Hacked Zoom accounts have reportedly become a hot commodity for sale on the dark web, cybersecurity experts say. Reporters from Bleeping Computer spoke to the cybersecurity company Cyble, which said that there are currently over half a million Zoom account credentials being sold on hacker forums. So far, experts do not believe this was the result of a cyber attack on Zoom itself.
About 530,000 Zoom accounts were for sale on dark web forums this week, Cyble claimed. That includes Zoom users' emails addresses, passwords, personal meeting URLs and even host keys — the six-digit codes that give one user "host" control over the meeting. Some information was being shared for free, while other logins were being sold in bulk for the price of $0.002 per account. The accounts belonged to employees of companies like Chase and Citibank, among others.
Cyble said that it seemed like most of these hacked accounts were stolen directly from users, not from Zoom itself. They suspect that hackers used a technique called "credentials stuffing," in which they use older databases of stolen user information to log in to Zoom accounts with some of the same emails or passwords.
Zoom has faced other security breaches before, though this seems to be largest one yet, according to a report by Mashable. Zoom itself has had some privacy blunders before, and has reportedly halted all development of new features for 90 days to focus soley on fixing what is already there.
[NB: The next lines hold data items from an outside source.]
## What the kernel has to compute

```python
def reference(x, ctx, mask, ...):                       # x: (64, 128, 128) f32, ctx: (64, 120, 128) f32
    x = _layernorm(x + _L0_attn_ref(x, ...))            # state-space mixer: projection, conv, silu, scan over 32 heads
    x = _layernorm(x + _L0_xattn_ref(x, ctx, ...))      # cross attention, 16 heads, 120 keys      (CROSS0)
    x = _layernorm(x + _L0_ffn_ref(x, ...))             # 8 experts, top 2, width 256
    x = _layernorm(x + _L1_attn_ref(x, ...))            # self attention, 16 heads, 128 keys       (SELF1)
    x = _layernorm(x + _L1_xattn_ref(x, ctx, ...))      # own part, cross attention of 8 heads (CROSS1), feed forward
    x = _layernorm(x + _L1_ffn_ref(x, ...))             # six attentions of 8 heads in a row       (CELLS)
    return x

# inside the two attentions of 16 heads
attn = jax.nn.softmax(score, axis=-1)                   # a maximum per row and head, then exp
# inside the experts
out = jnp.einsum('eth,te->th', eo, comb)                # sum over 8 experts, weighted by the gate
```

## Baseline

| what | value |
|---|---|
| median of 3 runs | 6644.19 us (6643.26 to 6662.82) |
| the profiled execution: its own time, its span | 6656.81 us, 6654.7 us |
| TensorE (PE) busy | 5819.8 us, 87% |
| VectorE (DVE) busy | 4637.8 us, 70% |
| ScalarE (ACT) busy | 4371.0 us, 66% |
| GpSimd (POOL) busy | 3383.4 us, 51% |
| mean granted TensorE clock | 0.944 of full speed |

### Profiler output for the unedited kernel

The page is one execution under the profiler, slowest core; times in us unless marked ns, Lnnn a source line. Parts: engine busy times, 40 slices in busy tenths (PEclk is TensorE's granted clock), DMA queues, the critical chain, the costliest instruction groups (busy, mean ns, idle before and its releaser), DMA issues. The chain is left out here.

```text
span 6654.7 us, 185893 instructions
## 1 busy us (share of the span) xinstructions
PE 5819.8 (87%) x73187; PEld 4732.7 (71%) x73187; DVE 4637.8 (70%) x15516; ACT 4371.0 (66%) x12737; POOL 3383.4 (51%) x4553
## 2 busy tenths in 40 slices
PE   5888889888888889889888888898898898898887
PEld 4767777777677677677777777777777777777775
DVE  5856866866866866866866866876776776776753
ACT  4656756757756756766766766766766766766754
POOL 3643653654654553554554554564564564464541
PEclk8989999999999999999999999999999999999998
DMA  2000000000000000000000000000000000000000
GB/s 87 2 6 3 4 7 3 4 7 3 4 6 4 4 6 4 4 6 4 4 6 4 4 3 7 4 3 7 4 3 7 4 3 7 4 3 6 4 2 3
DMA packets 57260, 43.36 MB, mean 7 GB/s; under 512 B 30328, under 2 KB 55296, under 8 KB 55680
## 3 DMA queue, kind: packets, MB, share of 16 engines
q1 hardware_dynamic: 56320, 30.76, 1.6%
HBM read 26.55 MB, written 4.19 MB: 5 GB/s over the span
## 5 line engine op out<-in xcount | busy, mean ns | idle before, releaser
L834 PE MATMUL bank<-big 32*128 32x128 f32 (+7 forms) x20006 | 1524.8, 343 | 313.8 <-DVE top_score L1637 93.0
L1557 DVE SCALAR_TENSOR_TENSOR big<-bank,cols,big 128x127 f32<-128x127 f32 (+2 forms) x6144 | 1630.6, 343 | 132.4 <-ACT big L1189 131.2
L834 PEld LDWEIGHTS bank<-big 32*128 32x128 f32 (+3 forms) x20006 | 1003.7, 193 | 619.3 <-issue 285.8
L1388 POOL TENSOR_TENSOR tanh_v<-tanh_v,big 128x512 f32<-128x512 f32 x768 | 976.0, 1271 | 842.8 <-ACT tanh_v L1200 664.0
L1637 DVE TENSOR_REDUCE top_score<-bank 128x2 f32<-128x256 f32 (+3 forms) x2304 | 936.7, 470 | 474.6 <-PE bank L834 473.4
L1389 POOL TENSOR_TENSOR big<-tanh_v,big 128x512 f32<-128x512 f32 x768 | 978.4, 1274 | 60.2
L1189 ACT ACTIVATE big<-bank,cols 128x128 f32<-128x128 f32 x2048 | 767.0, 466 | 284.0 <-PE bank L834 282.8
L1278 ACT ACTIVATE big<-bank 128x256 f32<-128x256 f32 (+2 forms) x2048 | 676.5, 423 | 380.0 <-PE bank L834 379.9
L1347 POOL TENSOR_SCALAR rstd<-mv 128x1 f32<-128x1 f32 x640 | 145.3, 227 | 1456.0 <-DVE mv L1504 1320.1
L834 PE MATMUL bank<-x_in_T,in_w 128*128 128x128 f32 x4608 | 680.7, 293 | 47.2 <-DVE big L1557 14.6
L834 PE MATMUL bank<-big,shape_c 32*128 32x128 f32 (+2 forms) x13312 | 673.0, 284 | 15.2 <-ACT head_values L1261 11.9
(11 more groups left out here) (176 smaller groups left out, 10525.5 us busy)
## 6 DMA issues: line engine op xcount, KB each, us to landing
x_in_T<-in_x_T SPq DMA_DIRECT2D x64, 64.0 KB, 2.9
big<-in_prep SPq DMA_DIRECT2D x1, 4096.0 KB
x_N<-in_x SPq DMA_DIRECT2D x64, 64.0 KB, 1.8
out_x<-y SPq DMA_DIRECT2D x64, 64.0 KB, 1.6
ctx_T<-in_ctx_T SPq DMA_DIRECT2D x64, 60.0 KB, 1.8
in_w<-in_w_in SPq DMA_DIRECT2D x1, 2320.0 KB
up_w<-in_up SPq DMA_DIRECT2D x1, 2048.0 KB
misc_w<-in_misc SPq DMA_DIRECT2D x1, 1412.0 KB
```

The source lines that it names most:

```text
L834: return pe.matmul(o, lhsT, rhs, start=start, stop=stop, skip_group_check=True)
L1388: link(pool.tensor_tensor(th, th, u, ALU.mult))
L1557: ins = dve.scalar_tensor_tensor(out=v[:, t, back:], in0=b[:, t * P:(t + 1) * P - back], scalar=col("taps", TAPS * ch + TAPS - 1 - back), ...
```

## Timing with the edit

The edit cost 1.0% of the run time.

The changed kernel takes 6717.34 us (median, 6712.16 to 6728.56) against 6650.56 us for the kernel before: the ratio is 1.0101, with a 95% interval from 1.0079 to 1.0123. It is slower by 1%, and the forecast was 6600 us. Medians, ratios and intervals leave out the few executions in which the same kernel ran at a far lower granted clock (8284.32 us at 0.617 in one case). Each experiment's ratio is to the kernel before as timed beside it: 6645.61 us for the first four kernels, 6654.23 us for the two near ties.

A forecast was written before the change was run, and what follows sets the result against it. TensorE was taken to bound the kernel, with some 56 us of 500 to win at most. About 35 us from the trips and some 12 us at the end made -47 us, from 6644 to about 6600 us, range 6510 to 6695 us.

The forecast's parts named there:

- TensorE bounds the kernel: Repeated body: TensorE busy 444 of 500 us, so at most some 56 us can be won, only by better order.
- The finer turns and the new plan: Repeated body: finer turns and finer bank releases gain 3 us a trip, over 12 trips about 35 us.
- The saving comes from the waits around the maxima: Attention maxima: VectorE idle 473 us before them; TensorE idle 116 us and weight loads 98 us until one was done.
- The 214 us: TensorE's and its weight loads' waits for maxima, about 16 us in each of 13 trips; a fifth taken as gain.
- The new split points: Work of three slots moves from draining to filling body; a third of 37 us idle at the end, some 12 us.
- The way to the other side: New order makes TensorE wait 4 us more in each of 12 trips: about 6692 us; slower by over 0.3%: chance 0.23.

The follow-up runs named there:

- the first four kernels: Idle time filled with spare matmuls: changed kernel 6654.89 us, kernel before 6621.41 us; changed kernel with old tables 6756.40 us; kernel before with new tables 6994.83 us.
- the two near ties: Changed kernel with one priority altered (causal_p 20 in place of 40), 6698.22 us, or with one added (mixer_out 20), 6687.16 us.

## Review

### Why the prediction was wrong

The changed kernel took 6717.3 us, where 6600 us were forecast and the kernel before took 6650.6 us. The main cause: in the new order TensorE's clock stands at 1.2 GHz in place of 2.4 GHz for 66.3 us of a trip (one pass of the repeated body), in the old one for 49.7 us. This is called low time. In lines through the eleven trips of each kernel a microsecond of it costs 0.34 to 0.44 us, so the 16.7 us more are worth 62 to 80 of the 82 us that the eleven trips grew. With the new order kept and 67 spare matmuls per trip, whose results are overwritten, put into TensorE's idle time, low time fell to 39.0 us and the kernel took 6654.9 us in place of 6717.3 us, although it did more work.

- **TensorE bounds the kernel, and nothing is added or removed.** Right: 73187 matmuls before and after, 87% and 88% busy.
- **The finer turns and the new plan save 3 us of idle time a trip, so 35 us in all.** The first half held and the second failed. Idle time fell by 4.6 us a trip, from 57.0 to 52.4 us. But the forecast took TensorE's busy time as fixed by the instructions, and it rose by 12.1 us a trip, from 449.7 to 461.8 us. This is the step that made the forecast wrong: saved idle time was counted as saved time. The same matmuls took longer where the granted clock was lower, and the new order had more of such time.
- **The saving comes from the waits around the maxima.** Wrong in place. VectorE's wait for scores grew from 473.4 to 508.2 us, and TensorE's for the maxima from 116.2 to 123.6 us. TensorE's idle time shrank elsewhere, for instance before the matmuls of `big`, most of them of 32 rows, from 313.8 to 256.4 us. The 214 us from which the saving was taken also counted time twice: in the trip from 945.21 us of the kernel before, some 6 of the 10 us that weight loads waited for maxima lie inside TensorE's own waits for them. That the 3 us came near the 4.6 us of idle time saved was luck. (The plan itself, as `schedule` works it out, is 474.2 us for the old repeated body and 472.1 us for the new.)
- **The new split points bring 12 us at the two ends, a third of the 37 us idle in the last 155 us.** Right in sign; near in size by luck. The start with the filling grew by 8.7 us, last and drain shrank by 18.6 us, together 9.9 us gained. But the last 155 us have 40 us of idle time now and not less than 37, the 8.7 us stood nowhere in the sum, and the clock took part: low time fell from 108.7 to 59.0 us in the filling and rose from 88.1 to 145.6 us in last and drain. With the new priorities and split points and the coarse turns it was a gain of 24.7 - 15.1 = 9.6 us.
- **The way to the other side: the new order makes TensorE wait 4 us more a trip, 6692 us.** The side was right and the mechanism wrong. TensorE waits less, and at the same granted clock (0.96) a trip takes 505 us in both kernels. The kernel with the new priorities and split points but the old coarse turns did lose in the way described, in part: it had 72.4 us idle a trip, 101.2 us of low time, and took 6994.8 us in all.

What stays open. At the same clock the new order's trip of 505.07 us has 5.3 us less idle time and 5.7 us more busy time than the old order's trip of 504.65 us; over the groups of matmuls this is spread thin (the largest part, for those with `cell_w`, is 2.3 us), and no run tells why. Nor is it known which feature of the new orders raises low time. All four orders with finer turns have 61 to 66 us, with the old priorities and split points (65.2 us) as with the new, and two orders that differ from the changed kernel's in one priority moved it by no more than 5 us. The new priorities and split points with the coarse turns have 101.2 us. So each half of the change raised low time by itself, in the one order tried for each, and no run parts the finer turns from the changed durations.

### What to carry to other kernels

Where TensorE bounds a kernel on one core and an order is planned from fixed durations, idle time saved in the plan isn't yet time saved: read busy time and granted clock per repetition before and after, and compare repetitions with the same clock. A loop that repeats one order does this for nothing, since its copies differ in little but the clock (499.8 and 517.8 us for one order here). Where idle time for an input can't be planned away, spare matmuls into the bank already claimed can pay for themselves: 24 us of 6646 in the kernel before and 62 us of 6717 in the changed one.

Hacked Zoom accounts could be used for anything from online pranks to serious identity theft. Experts say that the information gathered may be used to burst into a meeting unannounced and troll those there, but that would actually be preferable to the alternative. A hacker could eavesdrop on a meeting and gather sensitive information without anyone realizing it until it was too late.
The former has become commonplace as more and more people shift to working from home. The prank is now called "Zoombombing," and the company is working to address the issue as quickly as possible.
Experts say the best way to protect yourself from this kind of hack is to not re-use passwords across different platforms. An effective way to do this is with password management apps like LastPass or Dashlane, which will create randomized passwords and store them in one secure location. These apps themselves are typically guarded by one master password and two-factor authentification.